I can't find anything obviously wrong, the pipeline looks like this with protocols in parenthesis: mw -> (syslog on localhost) -> rsyslog -> (kafka tls) -> kafka <- (kafka tls) <- logstash -> (http) -> elasticsearch.

On the 15th we bumped the kafka partitions from one to three in T213081: Consider increasing kafka logging topic partitions though that happened later than these timestamps (at around 17 UTC) at afaik it shouldn't impact anything.
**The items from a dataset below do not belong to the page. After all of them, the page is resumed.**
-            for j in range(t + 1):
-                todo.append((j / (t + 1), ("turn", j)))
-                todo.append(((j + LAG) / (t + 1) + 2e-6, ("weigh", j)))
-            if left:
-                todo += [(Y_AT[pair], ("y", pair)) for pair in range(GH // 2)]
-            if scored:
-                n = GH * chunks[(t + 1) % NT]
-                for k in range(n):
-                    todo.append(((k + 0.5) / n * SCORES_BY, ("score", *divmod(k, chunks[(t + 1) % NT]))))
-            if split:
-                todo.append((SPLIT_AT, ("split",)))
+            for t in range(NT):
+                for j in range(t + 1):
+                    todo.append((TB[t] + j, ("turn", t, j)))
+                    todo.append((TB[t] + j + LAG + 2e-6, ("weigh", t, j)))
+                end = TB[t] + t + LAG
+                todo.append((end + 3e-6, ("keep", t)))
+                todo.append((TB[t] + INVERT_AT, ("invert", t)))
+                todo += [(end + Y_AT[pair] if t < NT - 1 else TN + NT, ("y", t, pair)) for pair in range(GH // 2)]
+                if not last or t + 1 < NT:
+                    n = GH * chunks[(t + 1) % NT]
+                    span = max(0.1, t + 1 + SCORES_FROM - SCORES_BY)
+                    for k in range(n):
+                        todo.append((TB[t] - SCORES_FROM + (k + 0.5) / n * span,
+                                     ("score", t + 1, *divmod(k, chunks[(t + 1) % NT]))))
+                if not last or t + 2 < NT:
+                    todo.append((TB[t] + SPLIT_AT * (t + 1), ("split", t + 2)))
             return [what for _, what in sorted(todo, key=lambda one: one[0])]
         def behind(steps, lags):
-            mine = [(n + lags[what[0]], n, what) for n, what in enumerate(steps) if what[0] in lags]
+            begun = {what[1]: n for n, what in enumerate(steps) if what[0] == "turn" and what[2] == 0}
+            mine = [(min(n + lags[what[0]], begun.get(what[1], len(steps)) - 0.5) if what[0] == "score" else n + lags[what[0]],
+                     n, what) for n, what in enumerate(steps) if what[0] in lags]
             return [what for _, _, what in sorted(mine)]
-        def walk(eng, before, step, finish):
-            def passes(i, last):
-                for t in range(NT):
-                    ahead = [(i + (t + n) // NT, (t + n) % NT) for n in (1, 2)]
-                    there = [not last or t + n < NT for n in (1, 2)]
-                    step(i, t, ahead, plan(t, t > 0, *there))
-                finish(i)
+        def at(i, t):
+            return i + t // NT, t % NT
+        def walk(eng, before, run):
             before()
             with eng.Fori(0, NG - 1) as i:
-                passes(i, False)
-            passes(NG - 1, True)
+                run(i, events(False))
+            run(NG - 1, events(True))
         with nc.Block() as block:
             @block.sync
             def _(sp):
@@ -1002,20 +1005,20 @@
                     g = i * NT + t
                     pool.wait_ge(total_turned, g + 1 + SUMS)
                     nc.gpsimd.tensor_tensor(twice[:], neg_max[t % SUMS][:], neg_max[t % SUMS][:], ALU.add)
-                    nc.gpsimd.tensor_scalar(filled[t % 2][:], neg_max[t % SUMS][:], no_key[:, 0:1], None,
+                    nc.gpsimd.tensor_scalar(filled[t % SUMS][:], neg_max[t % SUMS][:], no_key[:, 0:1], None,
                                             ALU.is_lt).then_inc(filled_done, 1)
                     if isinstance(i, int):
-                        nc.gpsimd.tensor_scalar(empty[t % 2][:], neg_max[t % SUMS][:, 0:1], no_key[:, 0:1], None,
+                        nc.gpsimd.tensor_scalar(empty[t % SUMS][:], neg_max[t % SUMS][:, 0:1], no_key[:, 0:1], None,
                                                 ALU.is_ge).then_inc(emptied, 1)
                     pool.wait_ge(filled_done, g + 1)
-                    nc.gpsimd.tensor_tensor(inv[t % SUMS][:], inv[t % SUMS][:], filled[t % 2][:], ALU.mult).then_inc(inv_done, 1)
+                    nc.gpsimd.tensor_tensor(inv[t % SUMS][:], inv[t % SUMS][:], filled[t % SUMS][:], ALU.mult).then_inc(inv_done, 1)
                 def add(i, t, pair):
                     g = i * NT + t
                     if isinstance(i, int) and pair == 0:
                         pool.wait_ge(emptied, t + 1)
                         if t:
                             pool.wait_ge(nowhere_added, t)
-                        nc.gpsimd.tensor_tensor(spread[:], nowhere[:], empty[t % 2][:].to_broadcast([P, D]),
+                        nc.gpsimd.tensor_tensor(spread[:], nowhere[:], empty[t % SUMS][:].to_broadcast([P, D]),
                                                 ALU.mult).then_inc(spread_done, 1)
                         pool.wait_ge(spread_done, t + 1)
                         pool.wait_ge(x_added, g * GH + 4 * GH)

CDanis triaged this task as Medium priority.Jan 17 2019, 4:51 PM

Might be related to how MediaWiki logging is configured? Some messages get through like jobrunner and some messages from the api, warning level and above. See:

// InitializeSettings.php
//
// Configure Monolog logging to udp2log (logfiles), Logstash, EventBus extension, etc.
// See logging.php for more detailed information
// channel => false  == ignore all log events on this channel
// channel => level  == record all events of this level or higher to udp2log and logstash (except:
//    logstash won't go below info level, use explicit logstash=>debug field for that)
// channel => [ 'udp2log'=>level, 'logstash'=>level, 'sample'=>rate, 'buffer'=>buffer, 'eventbus' => 'debug' ]
// Defaults: [ 'udp2log'=>'debug', 'logstash'=>'info', 'sample'=>false, 'buffer'=>false, 'eventbus' => 'debug' ]
// Valid levels: 'debug', 'info', 'warning', 'error', false
// Note: sampled logs will not be sent to Logstash
// Note: Udp2log events are sent to udp://{$wmgUdp2logDest}/{$channel}
'wmgMonologChannels' => [

It's been a while and it's still not clear where these logs got lost. Closing as there has been no new reports. Please let us know if you encounter an issue like this again.